Stored items from a collection
####

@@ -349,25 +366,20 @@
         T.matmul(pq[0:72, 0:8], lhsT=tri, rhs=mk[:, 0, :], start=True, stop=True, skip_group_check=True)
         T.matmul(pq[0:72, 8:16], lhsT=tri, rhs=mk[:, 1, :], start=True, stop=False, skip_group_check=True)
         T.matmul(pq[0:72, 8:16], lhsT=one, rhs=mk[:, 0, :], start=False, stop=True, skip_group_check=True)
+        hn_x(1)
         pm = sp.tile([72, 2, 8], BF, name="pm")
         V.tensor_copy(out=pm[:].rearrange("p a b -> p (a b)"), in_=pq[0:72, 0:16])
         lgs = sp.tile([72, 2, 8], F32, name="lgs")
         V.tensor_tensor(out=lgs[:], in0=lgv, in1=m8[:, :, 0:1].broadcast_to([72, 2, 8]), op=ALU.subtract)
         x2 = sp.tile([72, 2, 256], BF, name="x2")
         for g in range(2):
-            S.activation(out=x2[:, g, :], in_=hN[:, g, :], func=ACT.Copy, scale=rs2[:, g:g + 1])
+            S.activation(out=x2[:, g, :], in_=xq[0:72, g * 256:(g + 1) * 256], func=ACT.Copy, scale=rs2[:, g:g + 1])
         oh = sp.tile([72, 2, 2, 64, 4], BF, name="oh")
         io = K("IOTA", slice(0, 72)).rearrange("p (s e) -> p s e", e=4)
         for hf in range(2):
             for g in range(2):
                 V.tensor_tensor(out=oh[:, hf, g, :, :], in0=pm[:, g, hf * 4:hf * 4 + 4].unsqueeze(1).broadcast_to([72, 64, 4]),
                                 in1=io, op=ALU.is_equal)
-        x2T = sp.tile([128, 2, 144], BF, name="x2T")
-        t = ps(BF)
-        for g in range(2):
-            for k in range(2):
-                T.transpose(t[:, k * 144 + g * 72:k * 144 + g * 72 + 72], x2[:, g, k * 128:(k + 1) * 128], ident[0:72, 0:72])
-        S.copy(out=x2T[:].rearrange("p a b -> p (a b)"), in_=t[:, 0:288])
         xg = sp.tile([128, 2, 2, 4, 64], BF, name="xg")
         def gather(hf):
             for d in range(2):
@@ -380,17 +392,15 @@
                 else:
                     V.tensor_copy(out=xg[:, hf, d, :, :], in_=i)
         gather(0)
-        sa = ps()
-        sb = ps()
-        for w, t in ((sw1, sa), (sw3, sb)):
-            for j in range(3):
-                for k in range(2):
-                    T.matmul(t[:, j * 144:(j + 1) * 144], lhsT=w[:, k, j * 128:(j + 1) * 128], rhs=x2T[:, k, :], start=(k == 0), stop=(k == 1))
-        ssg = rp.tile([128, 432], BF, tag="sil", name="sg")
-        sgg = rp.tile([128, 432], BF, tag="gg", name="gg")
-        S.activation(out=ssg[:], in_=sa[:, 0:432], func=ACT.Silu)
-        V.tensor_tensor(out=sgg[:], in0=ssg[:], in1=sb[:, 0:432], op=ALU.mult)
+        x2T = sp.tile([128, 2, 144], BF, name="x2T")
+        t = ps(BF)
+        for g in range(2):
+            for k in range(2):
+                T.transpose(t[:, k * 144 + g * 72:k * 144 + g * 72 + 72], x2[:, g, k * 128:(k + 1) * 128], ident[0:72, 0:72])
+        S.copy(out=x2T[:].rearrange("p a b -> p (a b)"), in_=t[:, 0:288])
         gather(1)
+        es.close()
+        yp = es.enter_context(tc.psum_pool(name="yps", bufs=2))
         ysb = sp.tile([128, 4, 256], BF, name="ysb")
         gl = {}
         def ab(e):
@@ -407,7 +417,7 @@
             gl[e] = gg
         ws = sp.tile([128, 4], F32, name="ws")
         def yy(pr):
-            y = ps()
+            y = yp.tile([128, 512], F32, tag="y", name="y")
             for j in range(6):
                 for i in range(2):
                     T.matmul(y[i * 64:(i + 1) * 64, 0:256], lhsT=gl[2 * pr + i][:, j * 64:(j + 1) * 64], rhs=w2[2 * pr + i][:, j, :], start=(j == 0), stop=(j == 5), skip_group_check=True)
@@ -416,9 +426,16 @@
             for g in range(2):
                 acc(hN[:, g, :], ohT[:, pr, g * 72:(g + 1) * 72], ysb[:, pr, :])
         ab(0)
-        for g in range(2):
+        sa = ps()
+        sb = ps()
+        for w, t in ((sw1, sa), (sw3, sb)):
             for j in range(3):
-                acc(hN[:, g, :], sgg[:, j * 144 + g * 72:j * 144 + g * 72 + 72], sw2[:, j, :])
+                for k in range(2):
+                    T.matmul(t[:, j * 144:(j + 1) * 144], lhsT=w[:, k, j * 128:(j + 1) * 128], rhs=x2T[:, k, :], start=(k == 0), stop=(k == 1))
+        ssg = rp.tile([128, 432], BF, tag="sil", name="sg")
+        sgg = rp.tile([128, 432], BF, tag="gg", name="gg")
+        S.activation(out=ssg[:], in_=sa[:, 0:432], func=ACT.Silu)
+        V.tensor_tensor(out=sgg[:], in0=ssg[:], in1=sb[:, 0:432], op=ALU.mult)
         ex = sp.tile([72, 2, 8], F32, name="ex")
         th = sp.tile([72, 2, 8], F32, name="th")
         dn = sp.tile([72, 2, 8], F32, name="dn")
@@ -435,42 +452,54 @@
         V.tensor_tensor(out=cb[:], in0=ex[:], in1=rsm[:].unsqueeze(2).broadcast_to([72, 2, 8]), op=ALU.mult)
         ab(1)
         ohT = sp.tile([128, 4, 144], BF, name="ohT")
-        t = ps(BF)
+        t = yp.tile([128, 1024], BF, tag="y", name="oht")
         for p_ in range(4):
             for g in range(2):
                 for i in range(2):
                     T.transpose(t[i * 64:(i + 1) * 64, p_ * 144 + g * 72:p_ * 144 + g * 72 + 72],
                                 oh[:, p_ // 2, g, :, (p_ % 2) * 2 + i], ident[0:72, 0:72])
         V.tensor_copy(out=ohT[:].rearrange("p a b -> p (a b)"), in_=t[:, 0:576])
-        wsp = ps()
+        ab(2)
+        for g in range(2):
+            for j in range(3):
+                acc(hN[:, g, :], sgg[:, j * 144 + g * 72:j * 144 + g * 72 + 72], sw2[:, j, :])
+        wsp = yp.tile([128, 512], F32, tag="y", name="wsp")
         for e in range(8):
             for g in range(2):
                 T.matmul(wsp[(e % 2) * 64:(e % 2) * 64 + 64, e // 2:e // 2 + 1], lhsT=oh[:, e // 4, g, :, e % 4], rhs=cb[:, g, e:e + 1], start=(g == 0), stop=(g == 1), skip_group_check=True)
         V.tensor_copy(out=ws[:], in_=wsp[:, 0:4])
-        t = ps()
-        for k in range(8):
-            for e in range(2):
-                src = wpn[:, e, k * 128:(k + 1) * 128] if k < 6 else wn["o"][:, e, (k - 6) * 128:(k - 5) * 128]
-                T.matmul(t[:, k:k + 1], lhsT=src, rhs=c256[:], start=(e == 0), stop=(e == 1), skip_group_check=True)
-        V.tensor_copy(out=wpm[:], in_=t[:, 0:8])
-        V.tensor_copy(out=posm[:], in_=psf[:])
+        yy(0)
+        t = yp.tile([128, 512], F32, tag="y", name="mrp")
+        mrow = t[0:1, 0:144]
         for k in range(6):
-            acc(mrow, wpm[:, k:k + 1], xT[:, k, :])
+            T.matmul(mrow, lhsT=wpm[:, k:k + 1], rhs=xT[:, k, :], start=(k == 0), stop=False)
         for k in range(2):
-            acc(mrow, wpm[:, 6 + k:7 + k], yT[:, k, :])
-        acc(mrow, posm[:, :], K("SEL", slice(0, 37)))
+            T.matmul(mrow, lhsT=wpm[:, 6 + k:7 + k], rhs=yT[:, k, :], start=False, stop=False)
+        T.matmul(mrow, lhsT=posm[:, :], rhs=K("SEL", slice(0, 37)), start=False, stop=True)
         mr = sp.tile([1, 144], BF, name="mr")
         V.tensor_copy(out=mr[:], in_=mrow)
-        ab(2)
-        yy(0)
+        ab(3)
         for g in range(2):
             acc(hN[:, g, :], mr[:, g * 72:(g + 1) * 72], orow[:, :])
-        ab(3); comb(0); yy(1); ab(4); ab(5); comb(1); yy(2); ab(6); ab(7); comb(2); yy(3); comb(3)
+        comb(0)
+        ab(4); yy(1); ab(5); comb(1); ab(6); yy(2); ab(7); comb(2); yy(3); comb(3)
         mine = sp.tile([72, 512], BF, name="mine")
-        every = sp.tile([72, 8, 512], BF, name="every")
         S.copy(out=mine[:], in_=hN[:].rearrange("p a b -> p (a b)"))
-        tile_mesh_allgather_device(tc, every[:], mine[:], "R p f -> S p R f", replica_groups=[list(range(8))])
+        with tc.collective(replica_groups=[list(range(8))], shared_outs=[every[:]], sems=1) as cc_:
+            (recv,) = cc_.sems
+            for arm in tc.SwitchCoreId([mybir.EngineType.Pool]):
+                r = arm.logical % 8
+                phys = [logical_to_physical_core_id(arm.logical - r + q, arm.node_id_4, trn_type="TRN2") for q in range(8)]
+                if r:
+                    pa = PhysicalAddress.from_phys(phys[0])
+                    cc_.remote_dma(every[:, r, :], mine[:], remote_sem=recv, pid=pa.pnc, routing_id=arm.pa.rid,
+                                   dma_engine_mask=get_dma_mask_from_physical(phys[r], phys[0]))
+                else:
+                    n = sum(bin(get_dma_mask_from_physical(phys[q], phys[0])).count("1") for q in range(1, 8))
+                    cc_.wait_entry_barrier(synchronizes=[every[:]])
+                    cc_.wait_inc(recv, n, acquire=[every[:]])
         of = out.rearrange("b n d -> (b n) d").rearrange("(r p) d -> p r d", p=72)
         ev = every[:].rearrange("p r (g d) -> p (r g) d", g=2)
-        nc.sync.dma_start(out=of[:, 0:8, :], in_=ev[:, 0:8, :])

####

Problem to solve
Give the lines again, exactly as they stand, from the beginning of the data through the line with "256], func=ACT.Copy, scale=rs2[:, g:g + 1])".

Solution to this exercise
@@ -349,25 +366,20 @@
         T.matmul(pq[0:72, 0:8], lhsT=tri, rhs=mk[:, 0, :], start=True, stop=True, skip_group_check=True)
         T.matmul(pq[0:72, 8:16], lhsT=tri, rhs=mk[:, 1, :], start=True, stop=False, skip_group_check=True)
         T.matmul(pq[0:72, 8:16], lhsT=one, rhs=mk[:, 0, :], start=False, stop=True, skip_group_check=True)
+        hn_x(1)
         pm = sp.tile([72, 2, 8], BF, name="pm")
         V.tensor_copy(out=pm[:].rearrange("p a b -> p (a b)"), in_=pq[0:72, 0:16])
         lgs = sp.tile([72, 2, 8], F32, name="lgs")
         V.tensor_tensor(out=lgs[:], in0=lgv, in1=m8[:, :, 0:1].broadcast_to([72, 2, 8]), op=ALU.subtract)
         x2 = sp.tile([72, 2, 256], BF, name="x2")
         for g in range(2):
-            S.activation(out=x2[:, g, :], in_=hN[:, g, :], func=ACT.Copy, scale=rs2[:, g:g + 1])
+            S.activation(out=x2[:, g, :], in_=xq[0:72, g * 256:(g + 1) * 256], func=ACT.Copy, scale=rs2[:, g:g + 1])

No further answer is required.